Stored entries:
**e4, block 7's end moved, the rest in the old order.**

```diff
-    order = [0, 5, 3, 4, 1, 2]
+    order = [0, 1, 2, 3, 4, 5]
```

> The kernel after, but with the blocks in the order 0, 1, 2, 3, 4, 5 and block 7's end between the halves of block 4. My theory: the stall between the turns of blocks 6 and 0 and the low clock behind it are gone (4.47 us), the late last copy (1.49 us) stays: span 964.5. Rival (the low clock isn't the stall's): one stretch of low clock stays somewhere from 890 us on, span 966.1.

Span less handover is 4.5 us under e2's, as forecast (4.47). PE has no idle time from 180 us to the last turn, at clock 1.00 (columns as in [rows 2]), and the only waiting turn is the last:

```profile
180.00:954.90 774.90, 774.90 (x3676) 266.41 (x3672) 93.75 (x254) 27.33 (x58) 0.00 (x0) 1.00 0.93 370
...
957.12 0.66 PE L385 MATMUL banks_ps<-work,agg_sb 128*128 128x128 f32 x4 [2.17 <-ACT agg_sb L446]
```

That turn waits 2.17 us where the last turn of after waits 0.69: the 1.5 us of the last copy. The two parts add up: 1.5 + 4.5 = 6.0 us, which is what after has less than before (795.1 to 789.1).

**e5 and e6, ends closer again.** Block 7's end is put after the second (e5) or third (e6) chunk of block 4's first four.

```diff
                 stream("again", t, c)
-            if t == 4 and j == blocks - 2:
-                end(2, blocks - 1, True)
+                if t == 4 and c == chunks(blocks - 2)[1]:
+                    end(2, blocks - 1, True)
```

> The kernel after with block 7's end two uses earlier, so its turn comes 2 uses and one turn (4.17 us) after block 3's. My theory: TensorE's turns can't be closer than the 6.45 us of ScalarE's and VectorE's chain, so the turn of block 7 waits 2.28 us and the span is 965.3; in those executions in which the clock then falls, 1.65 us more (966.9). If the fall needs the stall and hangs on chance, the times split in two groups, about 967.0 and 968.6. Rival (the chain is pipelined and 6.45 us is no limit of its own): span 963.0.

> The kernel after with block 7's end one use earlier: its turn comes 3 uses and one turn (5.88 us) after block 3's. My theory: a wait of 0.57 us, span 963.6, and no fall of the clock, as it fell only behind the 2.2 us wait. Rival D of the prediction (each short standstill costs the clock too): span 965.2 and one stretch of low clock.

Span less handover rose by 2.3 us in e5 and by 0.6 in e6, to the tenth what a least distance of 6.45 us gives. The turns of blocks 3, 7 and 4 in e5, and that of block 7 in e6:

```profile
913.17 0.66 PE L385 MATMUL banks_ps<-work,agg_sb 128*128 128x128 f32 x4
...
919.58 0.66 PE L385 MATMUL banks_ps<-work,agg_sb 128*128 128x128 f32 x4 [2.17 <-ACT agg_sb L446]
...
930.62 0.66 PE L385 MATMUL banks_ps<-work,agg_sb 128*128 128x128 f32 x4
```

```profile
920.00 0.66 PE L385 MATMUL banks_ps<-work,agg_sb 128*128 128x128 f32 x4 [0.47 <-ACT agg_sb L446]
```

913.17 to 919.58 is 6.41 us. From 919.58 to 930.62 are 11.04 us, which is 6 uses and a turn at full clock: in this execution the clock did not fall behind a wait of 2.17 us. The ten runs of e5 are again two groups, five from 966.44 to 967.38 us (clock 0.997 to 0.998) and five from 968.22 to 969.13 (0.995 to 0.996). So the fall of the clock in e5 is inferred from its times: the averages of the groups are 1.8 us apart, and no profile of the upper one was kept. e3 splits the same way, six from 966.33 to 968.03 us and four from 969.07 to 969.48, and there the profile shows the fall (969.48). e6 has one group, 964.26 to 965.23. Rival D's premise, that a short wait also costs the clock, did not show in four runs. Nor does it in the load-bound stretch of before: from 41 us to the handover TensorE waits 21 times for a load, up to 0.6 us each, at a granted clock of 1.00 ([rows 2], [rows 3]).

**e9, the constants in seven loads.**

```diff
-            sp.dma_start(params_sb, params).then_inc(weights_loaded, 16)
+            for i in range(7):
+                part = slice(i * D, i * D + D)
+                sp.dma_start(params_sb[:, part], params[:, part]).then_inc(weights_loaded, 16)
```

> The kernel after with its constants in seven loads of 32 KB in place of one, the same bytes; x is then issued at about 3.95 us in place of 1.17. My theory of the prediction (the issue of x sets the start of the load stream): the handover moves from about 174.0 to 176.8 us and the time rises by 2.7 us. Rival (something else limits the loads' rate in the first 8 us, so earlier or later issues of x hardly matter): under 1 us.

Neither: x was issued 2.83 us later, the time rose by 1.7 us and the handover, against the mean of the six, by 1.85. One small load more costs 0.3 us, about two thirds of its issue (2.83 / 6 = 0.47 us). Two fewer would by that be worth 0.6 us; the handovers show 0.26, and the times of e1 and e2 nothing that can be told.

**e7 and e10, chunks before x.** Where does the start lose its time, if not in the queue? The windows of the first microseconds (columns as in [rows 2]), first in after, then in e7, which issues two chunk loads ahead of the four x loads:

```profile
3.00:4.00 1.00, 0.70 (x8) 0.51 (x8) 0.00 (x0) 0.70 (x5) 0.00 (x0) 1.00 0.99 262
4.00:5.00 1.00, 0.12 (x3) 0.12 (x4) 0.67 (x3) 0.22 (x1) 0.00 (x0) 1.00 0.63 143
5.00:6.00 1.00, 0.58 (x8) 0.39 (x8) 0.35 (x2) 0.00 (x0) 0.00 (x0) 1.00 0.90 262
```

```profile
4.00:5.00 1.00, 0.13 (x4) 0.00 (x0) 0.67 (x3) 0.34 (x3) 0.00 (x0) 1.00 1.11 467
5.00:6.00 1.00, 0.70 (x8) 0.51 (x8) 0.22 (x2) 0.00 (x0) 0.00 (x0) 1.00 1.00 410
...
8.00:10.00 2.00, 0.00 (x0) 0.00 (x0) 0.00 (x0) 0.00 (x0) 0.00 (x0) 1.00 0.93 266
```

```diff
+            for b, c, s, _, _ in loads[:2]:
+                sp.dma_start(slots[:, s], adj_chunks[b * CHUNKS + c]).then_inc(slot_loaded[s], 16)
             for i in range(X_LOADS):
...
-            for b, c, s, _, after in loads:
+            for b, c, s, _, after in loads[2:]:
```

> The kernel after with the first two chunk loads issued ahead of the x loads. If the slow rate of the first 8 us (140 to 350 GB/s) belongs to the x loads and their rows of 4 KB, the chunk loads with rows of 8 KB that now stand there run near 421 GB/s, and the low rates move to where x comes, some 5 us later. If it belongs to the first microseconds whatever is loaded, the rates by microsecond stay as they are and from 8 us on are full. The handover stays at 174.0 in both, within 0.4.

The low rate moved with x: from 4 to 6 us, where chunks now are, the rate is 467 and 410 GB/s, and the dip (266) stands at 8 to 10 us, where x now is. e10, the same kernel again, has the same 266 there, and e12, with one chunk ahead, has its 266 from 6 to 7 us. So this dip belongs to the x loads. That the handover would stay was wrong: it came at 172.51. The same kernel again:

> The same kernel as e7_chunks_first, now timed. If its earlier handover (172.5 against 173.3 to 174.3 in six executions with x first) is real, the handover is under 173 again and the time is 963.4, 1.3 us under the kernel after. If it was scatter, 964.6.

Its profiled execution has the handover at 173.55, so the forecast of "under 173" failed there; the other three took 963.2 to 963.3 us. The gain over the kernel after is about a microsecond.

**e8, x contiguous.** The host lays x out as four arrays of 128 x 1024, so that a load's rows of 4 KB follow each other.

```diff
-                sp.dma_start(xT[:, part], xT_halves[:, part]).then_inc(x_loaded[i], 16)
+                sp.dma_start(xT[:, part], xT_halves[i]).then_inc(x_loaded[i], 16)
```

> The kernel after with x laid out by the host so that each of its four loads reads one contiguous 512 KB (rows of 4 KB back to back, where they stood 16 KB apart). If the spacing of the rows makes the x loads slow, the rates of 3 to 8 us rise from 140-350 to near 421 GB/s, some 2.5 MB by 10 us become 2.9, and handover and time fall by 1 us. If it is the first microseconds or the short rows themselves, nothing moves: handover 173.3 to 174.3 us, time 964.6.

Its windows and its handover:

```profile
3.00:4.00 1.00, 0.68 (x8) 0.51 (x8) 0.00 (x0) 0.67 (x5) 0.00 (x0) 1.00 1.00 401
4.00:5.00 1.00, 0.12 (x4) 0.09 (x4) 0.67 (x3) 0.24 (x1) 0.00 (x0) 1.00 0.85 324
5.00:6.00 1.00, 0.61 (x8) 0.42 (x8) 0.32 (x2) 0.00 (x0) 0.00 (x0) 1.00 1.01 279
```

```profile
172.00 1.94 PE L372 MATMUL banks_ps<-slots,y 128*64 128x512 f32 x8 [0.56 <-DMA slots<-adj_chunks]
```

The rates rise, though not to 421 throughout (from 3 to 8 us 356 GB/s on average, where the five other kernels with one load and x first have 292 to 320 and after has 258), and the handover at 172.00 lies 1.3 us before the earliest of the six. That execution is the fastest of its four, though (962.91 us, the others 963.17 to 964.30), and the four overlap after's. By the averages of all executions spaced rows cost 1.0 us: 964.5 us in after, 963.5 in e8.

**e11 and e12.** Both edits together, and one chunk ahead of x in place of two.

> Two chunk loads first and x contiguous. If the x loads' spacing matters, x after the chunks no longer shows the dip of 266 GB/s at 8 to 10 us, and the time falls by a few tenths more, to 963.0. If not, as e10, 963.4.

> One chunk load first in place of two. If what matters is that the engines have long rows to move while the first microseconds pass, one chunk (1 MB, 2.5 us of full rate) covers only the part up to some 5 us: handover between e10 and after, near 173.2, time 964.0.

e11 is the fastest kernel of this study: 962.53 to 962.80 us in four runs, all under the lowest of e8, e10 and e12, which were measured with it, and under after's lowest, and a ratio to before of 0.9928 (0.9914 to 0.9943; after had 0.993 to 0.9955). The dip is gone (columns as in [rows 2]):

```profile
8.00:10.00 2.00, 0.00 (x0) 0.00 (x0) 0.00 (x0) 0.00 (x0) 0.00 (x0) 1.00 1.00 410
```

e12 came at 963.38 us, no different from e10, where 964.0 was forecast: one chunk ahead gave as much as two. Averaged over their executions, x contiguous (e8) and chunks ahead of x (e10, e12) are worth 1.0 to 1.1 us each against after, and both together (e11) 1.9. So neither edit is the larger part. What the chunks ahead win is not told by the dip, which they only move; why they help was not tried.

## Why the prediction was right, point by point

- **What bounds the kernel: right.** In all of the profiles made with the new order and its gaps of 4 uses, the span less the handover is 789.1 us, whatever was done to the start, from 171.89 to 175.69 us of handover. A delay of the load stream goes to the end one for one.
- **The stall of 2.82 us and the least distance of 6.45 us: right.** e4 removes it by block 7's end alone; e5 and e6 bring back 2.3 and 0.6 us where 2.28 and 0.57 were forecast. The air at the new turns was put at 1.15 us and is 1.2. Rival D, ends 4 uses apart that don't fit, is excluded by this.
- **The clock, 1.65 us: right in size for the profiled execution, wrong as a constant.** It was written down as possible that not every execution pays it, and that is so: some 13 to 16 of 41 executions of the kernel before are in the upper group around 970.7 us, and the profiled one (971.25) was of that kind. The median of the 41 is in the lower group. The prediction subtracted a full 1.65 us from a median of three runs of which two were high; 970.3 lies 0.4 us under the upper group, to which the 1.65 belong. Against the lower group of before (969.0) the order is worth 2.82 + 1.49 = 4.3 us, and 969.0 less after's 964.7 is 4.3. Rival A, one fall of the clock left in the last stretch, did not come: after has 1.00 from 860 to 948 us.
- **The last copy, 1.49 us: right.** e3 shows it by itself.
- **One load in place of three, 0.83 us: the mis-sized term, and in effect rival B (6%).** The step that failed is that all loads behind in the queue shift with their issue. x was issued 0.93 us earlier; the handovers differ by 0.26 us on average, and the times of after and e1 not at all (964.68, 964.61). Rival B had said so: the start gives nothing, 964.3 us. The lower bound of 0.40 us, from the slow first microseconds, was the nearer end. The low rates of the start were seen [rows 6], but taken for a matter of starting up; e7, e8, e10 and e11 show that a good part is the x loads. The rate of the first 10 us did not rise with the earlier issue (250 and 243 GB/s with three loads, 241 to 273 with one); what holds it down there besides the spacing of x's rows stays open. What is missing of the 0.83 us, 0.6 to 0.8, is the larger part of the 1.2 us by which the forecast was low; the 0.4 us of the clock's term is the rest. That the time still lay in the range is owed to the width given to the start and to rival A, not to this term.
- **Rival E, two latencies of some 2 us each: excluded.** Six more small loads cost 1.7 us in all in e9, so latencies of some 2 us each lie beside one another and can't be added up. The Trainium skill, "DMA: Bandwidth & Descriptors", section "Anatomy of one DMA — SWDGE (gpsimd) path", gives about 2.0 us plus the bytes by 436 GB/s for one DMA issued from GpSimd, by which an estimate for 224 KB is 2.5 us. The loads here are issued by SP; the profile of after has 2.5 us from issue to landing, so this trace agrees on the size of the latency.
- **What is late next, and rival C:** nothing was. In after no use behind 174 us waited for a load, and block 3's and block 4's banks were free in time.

■ Required work
Return every line from the entries above that includes the word "between".

■ Reply
> The kernel after, but with the blocks in the order 0, 1, 2, 3, 4, 5 and block 7's end between the halves of block 4. My theory: the stall between the turns of blocks 6 and 0 and the low clock behind it are gone (4.47 us), the late last copy (1.49 us) stays: span 964.5. Rival (the low clock isn't the stall's): one stretch of low clock stays somewhere from 890 us on, span 966.1.
> One chunk load first in place of two. If what matters is that the engines have long rows to move while the first microseconds pass, one chunk (1 MB, 2.5 us of full rate) covers only the part up to some 5 us: handover between e10 and after, near 173.2, time 964.0.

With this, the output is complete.